Shahzia Sikander, Pakistani-American, b.1969. Pleasure Pillars, 2001. Vegetable color, dry pigment, watercolor, and tea on wasli paper; 43.2 x 30.5 cm. Collection of Amita and Purnendu Chatterjee, © Shahzia Sikander. Courtesy: the artist and Sean Kelly, New York.
Shahzia Sikander, Pleasure Pillars, 2001, vegetable color, dry pigment, watercolor, and tea on wasli paper, collection of Amita and Purnendu Chatterjee. Courtesy of Sean Kelly Gallery, New York, NY, USA

Enduring Experimentations

The 1990s witnessed some of Sikander’s most powerful breakthroughs. A more personal and signature style emerged with the appearance of invented forms and the integration of abstract motifs within the luscious infrastructure of miniature paintings. A proliferation of female figures extracted from a wide range of art history sources was unleashed, many borrowed from the traditional miniature paintings of South and Central Asia. Pleasure Pillars (2001) exemplifies the intricacies of an epic vision realized within the tight spaces of a miniature painting. Overlapping or isolated figures inhabit undefined spaces embellished with abstract patterns, rich swaths of color, and other fine details that are disorienting yet engaging.

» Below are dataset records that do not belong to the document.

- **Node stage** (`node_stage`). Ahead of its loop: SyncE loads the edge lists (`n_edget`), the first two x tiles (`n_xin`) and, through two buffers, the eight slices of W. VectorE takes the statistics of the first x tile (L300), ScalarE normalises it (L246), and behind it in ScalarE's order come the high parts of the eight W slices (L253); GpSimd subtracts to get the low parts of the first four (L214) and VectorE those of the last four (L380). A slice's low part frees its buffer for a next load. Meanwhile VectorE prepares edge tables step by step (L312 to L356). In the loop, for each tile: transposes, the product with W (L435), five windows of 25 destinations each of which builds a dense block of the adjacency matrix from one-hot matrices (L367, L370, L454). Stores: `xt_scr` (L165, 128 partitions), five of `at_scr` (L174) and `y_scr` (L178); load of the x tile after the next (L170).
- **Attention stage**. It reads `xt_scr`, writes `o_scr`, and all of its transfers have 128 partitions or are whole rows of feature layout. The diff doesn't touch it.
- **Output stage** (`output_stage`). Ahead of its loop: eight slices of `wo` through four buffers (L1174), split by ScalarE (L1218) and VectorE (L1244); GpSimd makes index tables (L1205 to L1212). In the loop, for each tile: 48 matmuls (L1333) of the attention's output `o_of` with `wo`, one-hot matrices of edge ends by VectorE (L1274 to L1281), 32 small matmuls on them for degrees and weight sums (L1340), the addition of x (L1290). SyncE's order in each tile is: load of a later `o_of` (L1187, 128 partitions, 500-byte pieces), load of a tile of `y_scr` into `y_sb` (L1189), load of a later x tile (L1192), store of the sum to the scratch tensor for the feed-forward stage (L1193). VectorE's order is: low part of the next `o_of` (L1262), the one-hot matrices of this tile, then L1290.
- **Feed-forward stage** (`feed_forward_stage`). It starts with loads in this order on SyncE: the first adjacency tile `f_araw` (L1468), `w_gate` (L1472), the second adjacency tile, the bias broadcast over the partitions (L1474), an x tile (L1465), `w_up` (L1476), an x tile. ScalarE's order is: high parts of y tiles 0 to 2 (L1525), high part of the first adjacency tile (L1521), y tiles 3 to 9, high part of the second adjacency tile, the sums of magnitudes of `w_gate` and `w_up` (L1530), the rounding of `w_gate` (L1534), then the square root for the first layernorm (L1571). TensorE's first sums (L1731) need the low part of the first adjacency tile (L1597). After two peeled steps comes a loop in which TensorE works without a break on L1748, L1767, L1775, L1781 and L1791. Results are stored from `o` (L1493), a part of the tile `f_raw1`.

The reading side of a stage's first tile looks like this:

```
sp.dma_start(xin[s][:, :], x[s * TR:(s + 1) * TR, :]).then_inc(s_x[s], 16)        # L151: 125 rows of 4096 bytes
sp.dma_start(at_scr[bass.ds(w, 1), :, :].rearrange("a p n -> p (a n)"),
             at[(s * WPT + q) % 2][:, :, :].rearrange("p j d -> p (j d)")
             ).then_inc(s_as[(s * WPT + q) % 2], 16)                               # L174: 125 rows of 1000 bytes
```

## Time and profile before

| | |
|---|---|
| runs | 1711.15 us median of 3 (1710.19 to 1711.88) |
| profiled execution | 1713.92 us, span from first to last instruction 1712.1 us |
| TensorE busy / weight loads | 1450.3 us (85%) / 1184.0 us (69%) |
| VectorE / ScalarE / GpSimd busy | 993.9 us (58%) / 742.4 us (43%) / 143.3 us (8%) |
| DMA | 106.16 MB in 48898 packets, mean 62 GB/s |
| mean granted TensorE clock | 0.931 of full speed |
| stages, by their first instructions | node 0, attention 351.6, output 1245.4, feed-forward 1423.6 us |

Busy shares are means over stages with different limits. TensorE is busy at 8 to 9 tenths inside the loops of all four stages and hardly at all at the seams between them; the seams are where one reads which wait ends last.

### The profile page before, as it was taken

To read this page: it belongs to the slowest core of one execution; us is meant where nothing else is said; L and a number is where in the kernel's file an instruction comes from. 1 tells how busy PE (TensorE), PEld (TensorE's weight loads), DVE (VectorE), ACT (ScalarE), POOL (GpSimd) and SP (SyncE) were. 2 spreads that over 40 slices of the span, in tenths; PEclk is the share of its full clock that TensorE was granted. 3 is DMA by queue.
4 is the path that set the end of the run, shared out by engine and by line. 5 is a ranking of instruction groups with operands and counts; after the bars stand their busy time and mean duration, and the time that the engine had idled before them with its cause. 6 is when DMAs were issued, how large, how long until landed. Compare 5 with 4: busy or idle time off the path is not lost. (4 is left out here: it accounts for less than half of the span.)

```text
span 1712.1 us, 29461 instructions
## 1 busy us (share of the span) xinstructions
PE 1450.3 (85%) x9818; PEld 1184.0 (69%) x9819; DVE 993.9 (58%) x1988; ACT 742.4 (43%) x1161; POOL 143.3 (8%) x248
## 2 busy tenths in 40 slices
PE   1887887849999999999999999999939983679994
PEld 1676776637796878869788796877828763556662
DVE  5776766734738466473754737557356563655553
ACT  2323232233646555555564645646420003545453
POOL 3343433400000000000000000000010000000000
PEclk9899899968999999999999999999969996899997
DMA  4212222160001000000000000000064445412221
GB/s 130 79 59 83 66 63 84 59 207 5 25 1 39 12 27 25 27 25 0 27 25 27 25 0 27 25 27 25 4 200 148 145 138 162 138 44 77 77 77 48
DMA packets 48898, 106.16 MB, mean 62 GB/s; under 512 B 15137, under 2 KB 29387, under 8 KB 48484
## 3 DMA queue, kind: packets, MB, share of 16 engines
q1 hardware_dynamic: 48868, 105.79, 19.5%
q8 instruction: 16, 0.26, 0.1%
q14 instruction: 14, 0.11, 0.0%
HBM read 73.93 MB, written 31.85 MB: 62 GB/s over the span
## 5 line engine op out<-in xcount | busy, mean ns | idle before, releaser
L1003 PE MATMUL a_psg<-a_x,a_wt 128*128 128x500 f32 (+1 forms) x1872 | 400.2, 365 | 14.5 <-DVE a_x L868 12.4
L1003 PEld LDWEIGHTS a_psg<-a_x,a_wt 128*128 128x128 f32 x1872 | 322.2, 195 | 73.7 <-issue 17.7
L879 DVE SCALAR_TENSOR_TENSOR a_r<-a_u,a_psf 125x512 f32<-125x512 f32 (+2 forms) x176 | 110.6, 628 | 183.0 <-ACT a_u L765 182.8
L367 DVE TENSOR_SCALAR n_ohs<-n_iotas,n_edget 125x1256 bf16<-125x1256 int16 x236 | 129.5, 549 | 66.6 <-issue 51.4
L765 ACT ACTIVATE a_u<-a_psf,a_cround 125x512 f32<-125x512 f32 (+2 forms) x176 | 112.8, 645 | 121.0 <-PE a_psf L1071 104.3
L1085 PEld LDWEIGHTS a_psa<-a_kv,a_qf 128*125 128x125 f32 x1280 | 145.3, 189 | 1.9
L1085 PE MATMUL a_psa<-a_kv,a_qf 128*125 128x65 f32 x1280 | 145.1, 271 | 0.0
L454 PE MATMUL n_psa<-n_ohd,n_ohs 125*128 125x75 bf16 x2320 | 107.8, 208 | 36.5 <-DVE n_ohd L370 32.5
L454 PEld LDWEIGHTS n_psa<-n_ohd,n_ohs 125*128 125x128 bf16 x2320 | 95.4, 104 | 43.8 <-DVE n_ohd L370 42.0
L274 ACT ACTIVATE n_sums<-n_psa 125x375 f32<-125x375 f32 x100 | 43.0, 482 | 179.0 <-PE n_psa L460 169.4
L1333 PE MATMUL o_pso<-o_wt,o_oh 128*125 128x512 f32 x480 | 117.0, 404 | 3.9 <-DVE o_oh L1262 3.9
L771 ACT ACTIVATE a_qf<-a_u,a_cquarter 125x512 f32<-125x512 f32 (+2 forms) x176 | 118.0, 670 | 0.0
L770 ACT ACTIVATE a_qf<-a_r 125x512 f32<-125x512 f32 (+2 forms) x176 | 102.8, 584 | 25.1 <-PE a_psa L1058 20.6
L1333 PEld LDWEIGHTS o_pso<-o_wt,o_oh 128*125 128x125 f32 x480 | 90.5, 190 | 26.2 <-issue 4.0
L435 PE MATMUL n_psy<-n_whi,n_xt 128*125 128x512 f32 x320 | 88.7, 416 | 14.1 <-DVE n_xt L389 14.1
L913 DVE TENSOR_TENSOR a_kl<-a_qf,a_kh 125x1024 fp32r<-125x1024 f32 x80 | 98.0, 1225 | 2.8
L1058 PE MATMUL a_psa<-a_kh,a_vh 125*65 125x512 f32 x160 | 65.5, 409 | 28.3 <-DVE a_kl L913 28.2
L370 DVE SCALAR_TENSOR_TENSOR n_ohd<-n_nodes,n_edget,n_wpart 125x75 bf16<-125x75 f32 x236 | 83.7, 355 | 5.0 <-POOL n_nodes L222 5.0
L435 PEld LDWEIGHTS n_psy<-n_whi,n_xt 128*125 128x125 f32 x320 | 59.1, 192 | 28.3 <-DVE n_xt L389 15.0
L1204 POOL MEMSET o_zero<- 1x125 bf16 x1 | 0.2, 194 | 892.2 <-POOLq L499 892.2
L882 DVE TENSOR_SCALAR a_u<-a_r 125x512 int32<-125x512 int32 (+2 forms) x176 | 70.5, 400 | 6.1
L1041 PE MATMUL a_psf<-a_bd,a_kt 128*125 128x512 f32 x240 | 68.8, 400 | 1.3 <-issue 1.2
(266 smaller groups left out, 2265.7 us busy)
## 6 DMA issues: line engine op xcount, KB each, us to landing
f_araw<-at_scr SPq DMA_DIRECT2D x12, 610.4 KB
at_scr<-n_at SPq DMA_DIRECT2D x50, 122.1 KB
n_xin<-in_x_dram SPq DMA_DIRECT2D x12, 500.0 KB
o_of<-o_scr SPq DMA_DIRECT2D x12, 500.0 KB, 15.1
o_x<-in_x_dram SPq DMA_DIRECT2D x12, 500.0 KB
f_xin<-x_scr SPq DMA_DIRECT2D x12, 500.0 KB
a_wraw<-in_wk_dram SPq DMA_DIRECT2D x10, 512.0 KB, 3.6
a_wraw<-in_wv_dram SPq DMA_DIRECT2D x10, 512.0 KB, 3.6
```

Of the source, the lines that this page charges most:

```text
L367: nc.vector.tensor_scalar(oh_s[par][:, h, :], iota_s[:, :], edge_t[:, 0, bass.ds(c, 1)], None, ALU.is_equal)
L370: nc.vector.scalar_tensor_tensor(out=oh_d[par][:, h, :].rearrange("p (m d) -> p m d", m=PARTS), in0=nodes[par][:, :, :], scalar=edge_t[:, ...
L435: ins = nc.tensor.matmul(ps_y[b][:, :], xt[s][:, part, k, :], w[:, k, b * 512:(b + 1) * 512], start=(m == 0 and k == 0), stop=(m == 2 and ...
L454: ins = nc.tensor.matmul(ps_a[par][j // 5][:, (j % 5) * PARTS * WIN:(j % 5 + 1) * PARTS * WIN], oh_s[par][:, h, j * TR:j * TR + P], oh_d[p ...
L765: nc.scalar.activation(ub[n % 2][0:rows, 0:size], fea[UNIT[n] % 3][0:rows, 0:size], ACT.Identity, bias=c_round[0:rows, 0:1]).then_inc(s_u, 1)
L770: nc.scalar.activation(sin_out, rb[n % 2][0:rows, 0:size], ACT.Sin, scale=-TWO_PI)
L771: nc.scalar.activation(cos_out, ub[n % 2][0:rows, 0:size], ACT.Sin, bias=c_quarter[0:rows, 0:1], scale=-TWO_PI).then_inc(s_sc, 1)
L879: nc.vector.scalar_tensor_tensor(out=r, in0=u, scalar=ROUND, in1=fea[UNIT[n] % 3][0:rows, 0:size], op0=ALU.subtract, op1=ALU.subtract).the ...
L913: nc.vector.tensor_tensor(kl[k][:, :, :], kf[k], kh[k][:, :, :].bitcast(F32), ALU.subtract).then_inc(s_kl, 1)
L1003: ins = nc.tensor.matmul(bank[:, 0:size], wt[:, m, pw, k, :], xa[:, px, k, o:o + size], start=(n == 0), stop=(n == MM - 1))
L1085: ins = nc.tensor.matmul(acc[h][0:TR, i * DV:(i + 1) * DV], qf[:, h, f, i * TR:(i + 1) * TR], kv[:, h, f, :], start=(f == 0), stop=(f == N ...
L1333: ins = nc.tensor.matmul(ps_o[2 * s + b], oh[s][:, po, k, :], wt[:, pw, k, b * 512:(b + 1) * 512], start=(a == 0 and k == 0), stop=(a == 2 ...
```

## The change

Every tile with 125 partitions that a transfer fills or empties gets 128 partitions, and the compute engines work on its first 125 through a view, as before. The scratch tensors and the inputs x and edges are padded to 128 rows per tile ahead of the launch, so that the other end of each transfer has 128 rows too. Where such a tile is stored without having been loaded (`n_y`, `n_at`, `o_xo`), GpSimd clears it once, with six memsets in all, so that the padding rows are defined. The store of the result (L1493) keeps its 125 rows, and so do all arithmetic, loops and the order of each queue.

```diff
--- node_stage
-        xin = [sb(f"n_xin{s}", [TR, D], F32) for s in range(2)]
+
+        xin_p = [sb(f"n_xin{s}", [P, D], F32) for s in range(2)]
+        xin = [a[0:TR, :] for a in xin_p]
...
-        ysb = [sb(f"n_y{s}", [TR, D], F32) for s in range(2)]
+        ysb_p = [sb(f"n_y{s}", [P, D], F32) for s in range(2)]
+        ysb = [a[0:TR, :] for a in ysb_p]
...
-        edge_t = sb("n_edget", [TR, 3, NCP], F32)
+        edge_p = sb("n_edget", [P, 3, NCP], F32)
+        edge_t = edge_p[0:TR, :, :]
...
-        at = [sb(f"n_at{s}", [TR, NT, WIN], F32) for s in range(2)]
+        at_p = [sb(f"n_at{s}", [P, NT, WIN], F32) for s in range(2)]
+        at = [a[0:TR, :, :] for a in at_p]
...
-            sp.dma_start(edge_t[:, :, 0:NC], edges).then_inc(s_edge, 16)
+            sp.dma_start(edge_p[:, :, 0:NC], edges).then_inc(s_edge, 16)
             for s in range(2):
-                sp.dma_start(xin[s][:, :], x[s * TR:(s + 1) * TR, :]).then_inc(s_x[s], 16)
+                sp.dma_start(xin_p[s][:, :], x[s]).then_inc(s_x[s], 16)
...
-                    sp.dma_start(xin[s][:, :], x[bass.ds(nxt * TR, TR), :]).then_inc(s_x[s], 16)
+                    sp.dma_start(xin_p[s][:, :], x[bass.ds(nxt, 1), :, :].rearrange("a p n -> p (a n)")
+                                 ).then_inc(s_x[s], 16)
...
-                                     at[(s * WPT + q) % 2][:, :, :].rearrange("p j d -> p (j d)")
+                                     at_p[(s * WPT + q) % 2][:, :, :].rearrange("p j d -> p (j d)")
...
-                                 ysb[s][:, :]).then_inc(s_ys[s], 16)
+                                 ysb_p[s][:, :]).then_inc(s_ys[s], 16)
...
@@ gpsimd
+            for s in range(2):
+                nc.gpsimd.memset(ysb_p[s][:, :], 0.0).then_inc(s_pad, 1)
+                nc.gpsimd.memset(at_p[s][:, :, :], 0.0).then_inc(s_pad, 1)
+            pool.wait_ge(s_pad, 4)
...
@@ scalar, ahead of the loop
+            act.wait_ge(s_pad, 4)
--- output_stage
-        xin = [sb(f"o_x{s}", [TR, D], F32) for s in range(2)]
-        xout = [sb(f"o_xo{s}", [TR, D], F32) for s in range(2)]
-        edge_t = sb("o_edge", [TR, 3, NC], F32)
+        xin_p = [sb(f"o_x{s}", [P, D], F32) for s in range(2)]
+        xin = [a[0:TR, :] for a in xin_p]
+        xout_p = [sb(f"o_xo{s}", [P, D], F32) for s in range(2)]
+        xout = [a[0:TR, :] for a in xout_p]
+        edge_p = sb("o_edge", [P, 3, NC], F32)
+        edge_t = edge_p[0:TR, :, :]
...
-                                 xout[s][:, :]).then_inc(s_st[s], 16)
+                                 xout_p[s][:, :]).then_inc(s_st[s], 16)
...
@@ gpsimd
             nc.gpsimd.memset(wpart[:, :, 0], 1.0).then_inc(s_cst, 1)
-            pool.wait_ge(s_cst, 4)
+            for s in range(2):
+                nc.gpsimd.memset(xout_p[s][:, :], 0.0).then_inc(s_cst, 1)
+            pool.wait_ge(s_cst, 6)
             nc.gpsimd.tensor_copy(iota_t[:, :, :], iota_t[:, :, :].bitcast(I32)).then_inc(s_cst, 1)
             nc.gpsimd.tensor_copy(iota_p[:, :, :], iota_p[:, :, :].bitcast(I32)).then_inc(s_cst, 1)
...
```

Shahzia Sikander, Hood’s Red Rider, No. 2, 1997, vegetable color, dry pigment, watercolor, gold (paint), and tea on wasli paper, collection of Susan and Lew Manilow. Courtesy of Sean Kelly Gallery, New York, NY, USA
Shahzia Sikander, Hood’s Red Rider, No. 2, 1997, vegetable color, dry pigment, watercolor, gold (paint), and tea on wasli paper, collection of Susan and Lew Manilow. Courtesy of Sean Kelly Gallery, New York, NY, USA

One of the most compelling forms to have emerged during this period is a shape-shifting female silhouette that Yale professor Kishwar Rizvi describes as a “biographical device, critique of the medium, avatar of disruption that entirely subverts the very history of illustrative painting.” Examples of such include a multi-armed floating female warrior wearing a white veil in Hood’s Red Rider (1997), a seated silhouette on horseback ensconced by a shredded white veil in Who’s Veiled Anyway? (1997), and a central silhouette superimposed with another female figure in Uprooted Order, Series 3, No. 1, (1997). In addition, are smaller versions of this silhouette, a constant presence throughout that quietly amplifies the series of ruptures detected throughout these works. The accentuated breasts and hips, ribbons in place of feet that connect the legs and sometimes the arms, translucent veils in place of a face, or the absence of a head altogether are some of the trademark characteristics of this favored and recurrent image.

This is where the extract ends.